The Court disagrees with this contention. In the first place, as a matter of law conduct cannot be substituted for the regulation's requirement of an express waiver. Secondly, plaintiff has never asserted or argued that the Commissioner made such express statement. Thirdly, affidavits by Kenneth A. Kohl, Associate Commissioner, Office of Guaranteed Student Loans (Nov. 9, 1976) and Edwin B. Parker, III, Acting Associate Commissioner of Education, Office of Guaranteed Student Loans (Apr. 21, 1977) show that the Commissioner of Education has never delegated his authority to waive statutory or regulatory requirements to subordinate employees of the Office of Guaranteed Student Loans.
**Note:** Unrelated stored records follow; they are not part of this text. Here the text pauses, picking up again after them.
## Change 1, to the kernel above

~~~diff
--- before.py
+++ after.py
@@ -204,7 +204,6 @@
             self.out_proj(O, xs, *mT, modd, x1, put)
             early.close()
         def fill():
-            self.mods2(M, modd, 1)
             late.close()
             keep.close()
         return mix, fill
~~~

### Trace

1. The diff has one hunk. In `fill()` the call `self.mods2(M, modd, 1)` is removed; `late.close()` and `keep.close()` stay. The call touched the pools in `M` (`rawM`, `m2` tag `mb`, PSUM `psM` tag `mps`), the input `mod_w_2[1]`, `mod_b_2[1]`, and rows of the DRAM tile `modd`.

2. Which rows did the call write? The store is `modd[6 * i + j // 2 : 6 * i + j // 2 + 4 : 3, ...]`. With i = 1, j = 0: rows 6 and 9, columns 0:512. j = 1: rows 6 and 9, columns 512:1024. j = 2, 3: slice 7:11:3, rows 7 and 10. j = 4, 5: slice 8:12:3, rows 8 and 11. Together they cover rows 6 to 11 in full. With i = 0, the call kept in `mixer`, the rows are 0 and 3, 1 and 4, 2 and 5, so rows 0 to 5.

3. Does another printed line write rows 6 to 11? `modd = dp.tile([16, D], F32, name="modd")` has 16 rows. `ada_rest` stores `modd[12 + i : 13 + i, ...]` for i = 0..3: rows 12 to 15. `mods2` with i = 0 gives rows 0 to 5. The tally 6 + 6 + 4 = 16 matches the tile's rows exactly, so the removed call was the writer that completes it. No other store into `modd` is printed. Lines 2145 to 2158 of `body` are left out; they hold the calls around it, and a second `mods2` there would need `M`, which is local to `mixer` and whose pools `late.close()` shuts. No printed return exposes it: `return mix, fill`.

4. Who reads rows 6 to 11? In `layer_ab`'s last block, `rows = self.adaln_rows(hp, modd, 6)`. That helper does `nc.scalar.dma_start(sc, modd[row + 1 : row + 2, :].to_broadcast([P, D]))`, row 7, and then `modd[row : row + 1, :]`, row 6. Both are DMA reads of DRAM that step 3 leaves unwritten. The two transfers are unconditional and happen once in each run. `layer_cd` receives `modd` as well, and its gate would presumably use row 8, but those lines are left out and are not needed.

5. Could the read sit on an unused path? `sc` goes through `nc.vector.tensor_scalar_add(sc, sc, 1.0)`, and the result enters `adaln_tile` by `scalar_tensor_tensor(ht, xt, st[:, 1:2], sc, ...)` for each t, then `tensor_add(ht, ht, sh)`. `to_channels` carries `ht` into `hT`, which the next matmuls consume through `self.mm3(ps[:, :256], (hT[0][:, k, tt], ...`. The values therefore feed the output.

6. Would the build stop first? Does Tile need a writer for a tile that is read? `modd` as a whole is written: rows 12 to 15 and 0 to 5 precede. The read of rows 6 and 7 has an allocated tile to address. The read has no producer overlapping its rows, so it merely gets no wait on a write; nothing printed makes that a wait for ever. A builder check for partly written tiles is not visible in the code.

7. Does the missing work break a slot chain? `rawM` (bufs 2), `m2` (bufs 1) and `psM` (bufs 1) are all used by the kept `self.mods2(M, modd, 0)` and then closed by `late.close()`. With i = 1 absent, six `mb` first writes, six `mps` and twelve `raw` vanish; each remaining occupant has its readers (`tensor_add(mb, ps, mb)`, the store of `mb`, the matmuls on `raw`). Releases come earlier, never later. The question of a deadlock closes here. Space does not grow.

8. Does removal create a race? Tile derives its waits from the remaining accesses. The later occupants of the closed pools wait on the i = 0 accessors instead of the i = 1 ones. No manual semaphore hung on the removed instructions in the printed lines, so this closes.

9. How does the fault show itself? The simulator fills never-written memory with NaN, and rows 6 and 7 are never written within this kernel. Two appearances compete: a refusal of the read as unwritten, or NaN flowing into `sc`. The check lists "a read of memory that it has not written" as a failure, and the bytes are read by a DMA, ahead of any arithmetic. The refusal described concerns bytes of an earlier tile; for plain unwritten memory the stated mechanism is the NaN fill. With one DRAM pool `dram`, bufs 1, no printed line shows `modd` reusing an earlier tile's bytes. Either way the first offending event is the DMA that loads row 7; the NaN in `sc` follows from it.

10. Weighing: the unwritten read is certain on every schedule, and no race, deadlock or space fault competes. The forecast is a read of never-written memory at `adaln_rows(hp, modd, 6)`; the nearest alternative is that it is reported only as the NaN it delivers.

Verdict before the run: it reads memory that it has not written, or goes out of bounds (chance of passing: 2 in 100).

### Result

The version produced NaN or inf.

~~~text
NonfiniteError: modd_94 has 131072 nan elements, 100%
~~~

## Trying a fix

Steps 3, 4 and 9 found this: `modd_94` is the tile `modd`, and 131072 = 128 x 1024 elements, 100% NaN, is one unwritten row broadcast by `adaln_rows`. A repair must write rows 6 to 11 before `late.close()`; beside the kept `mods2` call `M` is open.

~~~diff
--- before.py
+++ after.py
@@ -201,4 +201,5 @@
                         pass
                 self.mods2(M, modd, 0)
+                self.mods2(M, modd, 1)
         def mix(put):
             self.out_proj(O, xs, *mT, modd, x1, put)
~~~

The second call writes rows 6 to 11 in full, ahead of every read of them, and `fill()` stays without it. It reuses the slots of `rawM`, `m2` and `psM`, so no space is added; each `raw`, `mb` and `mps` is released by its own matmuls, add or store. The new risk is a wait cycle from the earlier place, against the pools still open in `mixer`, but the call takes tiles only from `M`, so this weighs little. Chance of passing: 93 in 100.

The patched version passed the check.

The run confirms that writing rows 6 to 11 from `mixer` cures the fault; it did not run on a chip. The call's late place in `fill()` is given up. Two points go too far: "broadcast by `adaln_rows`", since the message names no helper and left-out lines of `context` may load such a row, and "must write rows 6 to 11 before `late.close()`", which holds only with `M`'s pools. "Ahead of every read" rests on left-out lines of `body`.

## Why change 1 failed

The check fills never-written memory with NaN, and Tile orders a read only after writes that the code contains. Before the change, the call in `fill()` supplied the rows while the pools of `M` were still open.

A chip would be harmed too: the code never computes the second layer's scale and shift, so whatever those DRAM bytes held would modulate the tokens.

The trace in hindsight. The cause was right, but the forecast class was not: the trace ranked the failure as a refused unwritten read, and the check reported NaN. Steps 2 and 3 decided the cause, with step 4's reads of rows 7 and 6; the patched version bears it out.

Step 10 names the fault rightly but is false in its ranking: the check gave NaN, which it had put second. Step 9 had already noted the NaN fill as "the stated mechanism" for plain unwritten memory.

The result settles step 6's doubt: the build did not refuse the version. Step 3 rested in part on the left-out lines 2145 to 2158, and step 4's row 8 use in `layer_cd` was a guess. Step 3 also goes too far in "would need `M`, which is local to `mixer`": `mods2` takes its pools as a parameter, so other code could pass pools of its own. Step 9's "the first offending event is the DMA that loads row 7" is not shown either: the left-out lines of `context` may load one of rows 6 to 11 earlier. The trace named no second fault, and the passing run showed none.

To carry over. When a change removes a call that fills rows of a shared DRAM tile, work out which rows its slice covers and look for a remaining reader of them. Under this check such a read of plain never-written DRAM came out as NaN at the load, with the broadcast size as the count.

Plaintiff has not submitted to this Court any sworn affidavits or evidence to rebut the above mentioned affidavits.
It appears to this Court that in the instant case there is no genuine issue of material fact and that defendants are entitled to Judgment as a matter of law.
WHEREFORE plaintiff's motion for Summary Judgment is denied, and defendants' prayers for Summary Judgment are GRANTED. The Clerk is hereby directed to enter Judgment in favor of the defendants, dismissing this action.
NOTES
[1] Plaintiff's complaint also seeks a declaratory judgment on the issue of whether or not disbursement of funds prior to the date of the "federally insured" stamp is improper.
[2] The applications.
[3] See defendants' memorandum supporting Motion to Reconsider, pages 3 and 4, dated November 17, 1976.
[4] Therefore the issue of whether or not defendants' agents were acting within the scope of their authority (if they did in fact approve of plaintiff's policy of "prior disbursement") need not be resolved by this Court since the government as a matter of law was acting in its sovereign capacity.